Unless being “Filipino” stands for SOMETHING that one can be objectively proud of, the term will forever mean squat to the average teenager who craves to see and be seen in the latest Starbucks cafe working continuously on refining their American twang.
devils: re
voluntourism, i think its called. and those beautiful foreign types, voluntourists.
“I was told that the ‘youth’ category ends at 40 so that means i also have a few months more to go”
On the contrary, youth is a state of mind characterised by openness to new ideas and outside-the-square thinking.
It is when you start imprisoning your mind in old ideas and no-results traditions, stop evaluating new ones simply because they are *different*, and place a premium on conformity that one can truly be categorised as an Old Fart.
Re: Tonyo Cruz
I wonder if he would care to explain why the communists endorsed Joker Arroyo in 2007?

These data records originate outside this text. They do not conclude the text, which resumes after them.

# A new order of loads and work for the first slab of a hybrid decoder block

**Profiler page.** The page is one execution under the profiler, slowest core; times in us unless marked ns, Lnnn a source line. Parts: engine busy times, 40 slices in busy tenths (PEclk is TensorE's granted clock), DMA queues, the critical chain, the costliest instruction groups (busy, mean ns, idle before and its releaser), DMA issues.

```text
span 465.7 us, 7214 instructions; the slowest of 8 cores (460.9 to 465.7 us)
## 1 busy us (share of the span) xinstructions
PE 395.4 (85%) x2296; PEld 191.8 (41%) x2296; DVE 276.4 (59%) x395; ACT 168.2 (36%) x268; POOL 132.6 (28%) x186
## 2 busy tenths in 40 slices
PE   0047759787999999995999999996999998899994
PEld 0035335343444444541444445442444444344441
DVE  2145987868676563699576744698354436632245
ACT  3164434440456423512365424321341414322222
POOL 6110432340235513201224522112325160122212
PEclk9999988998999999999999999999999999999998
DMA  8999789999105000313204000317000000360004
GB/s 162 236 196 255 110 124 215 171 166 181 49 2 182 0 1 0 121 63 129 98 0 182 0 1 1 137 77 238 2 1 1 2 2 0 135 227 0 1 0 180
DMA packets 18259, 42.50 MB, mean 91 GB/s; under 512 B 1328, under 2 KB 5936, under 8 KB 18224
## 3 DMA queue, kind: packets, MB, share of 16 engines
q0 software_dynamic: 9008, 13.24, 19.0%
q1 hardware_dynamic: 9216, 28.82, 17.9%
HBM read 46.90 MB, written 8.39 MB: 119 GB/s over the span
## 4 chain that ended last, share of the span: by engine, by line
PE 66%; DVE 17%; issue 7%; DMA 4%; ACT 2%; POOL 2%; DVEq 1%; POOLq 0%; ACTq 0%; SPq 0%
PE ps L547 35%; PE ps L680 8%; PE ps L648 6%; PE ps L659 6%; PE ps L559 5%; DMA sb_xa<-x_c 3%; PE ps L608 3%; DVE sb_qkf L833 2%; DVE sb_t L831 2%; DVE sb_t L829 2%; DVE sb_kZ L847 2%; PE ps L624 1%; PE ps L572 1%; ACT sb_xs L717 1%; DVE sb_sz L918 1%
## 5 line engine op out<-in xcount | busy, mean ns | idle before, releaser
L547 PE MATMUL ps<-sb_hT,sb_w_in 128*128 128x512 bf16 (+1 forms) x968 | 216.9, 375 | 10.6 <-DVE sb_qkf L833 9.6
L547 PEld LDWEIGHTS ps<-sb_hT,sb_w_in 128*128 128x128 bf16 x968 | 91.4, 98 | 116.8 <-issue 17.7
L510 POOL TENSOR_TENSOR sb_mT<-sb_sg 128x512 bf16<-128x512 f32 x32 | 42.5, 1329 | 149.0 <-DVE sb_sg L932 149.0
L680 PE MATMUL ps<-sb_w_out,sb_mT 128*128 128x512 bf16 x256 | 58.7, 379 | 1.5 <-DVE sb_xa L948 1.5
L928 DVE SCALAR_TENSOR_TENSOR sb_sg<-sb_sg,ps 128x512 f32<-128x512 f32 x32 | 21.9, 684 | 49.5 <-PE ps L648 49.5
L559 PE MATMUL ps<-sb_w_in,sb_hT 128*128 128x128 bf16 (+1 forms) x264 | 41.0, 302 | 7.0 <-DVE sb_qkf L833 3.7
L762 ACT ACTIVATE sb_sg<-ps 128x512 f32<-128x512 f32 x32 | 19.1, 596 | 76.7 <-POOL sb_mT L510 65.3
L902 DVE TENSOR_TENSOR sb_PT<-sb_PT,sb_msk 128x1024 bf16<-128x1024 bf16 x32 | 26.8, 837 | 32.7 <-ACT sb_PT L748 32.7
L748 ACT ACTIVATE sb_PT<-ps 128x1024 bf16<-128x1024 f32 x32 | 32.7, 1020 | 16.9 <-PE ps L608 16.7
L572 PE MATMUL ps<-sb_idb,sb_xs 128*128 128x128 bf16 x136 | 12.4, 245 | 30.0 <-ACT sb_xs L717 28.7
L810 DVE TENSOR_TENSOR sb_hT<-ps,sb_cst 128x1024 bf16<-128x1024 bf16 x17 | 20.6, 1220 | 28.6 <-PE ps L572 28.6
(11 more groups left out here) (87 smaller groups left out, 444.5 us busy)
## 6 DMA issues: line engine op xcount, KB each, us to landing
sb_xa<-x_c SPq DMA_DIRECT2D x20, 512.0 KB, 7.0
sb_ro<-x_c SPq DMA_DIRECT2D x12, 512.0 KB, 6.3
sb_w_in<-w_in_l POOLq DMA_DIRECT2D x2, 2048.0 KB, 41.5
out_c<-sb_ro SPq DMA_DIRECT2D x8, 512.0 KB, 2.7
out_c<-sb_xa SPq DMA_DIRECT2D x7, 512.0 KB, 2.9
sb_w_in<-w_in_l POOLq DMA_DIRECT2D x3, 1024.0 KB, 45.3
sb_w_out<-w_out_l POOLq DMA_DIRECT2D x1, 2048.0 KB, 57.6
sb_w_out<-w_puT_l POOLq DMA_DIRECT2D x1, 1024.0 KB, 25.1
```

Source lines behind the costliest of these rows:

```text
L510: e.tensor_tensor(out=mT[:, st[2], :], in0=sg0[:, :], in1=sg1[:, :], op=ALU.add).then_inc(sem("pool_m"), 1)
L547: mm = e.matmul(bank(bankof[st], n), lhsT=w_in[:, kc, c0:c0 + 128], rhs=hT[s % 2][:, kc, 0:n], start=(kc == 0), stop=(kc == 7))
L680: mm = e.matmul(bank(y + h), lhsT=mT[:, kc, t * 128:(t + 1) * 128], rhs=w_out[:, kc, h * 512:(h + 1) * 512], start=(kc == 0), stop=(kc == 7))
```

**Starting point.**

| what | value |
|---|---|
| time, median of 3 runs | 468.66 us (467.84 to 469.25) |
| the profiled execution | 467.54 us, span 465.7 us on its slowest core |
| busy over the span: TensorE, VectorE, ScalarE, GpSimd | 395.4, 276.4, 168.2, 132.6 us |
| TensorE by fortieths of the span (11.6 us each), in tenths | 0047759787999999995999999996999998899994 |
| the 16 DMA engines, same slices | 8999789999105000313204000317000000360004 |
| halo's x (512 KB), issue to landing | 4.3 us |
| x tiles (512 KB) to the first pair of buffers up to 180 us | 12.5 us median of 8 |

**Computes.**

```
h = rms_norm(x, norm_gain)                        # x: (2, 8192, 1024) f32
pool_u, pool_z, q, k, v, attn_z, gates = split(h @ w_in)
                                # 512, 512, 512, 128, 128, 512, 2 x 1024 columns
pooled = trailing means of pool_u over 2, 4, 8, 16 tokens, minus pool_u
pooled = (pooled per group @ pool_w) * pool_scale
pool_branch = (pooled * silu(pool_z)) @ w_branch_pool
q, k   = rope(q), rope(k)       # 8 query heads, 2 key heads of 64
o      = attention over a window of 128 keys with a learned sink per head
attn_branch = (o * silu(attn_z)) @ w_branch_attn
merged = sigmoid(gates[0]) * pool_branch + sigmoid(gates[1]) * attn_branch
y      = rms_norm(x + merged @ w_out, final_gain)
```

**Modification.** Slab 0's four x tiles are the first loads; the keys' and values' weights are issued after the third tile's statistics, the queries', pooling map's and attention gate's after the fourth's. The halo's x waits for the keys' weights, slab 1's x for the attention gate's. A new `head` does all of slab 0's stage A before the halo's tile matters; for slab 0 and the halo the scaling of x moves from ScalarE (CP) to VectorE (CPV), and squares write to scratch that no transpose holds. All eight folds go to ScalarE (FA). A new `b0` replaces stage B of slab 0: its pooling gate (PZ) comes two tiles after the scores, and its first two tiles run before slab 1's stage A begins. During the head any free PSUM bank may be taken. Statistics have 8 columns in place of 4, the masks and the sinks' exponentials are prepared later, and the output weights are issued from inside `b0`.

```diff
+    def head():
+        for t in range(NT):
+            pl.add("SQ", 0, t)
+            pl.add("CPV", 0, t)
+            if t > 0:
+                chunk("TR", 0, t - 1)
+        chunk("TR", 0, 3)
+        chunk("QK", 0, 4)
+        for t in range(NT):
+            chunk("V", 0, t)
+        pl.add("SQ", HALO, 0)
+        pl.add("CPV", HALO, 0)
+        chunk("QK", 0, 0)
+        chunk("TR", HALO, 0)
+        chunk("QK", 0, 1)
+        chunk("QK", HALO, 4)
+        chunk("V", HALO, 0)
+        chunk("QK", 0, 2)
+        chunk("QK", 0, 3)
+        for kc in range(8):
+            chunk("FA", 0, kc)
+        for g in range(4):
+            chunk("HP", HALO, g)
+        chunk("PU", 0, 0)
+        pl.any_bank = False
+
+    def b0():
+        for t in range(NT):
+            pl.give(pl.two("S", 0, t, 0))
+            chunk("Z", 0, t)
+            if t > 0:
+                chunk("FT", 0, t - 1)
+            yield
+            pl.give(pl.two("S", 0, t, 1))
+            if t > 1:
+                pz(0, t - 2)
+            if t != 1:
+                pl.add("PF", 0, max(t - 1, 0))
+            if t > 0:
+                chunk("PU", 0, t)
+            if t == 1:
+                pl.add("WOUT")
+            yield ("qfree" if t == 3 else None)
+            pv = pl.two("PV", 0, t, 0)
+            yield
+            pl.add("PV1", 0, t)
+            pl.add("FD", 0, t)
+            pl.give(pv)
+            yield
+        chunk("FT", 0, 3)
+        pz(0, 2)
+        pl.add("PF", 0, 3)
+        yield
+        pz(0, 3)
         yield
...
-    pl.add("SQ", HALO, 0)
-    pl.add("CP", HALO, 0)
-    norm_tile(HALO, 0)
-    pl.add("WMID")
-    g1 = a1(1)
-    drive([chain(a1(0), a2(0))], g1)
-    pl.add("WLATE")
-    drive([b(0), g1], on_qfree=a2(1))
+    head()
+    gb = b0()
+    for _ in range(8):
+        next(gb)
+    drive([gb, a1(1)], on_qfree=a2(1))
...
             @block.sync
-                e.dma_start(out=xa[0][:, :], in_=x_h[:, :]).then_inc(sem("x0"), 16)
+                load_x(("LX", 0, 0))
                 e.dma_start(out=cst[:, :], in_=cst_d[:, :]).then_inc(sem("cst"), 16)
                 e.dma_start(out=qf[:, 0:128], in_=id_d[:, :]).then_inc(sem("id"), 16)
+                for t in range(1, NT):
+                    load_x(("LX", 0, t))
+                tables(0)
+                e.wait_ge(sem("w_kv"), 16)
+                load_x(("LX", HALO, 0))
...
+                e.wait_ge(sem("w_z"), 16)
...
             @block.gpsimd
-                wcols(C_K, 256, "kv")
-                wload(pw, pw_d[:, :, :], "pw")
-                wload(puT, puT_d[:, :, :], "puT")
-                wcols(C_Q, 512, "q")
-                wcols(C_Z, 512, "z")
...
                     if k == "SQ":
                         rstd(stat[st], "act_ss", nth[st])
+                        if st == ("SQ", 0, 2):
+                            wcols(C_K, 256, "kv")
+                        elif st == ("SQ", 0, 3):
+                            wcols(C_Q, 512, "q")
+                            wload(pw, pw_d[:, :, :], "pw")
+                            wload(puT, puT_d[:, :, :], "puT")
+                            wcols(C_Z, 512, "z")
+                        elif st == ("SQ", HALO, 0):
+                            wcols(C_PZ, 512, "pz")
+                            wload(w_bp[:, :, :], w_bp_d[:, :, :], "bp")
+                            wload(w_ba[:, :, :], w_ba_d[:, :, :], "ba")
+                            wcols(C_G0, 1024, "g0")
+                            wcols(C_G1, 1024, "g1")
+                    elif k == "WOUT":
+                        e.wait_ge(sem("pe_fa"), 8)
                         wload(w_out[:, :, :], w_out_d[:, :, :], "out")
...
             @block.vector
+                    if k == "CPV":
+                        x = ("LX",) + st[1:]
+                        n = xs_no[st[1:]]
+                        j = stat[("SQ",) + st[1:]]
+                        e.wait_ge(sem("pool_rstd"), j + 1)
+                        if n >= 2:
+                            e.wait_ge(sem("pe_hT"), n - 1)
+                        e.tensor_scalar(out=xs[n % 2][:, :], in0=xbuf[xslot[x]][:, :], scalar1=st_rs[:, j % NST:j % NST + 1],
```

I might add that one who uses age as a determinant of how youthful or elderly one is is a typical specimen of that species known as Old Farts.
That reminds me of my conversation with my best friend back in high school. He was asking me what does love of country mean and why should there be such a thing. At that time, i told him that perhaps ‘love of country’ meant ‘love of our fellow countrymen’ and he said that put in that way, that is something he can accept. Today i realize that love of country is something more than that.
You seem to be confusing Filipino as a racial category which it is not.
As the Korean who wrote us that Open Letter said, it works the other way around. Love of country is not like romantic love in which you love someone because of their attributes. It’s more like love of family which is more unconditional and less utilitarian in nature. I don’t expect you to understand though.
I take it you’re over forty.
On the contrary, youth is a state of mind characterised by openness to new ideas and outside-the-square thinking.
Ah, the irony.
@cvj, you think? and i thought, the youth demographic only consisted of high school and college students. and the late 30′s already starting their mid-life.
@rom, hehee. that made me laugh.
I’d like some of them voluntourists to go with my voluntourism, please.
Benigno is a lost soul, floating amongst us, who is awaiting entrance to the coldest, lowest part of Dante’s hell. Tough luck Benigno, that part of hell is reserved for those who are trecherous to kin and trecherous to country. Ice, ice, baby.
trecherous = treacherous
Devils, i think your definition is more accurate but i’ve seen more generous classification schemes which i subscribe to for understandable reasons. One thing i wouldn’t do is to resort to metaphor like Benign0 since that would be a dead giveaway.
“I take it you’re over forty”
Maybe I am and maybe I am not. But I do get flattered whenever your energies get directed towards speculating about my personal circumstances.
“Tough luck Benigno, that part of hell is reserved for those who are trecherous to kin and trecherous to country.”
Is it now.
I’ll take my chances, dude.
Meanwhile, I will wait for a better argument befitting the abundant but questionable claims that Filipinos do indeed use their head for things other than superstitious nonsense.
Benny: But I do get flattered whenever your energies get directed towards speculating about my personal circumstances.
Allow me to flatter you some more. I have youthful energy to spare. Here goes: I think youre single and you dont have a girlfriend.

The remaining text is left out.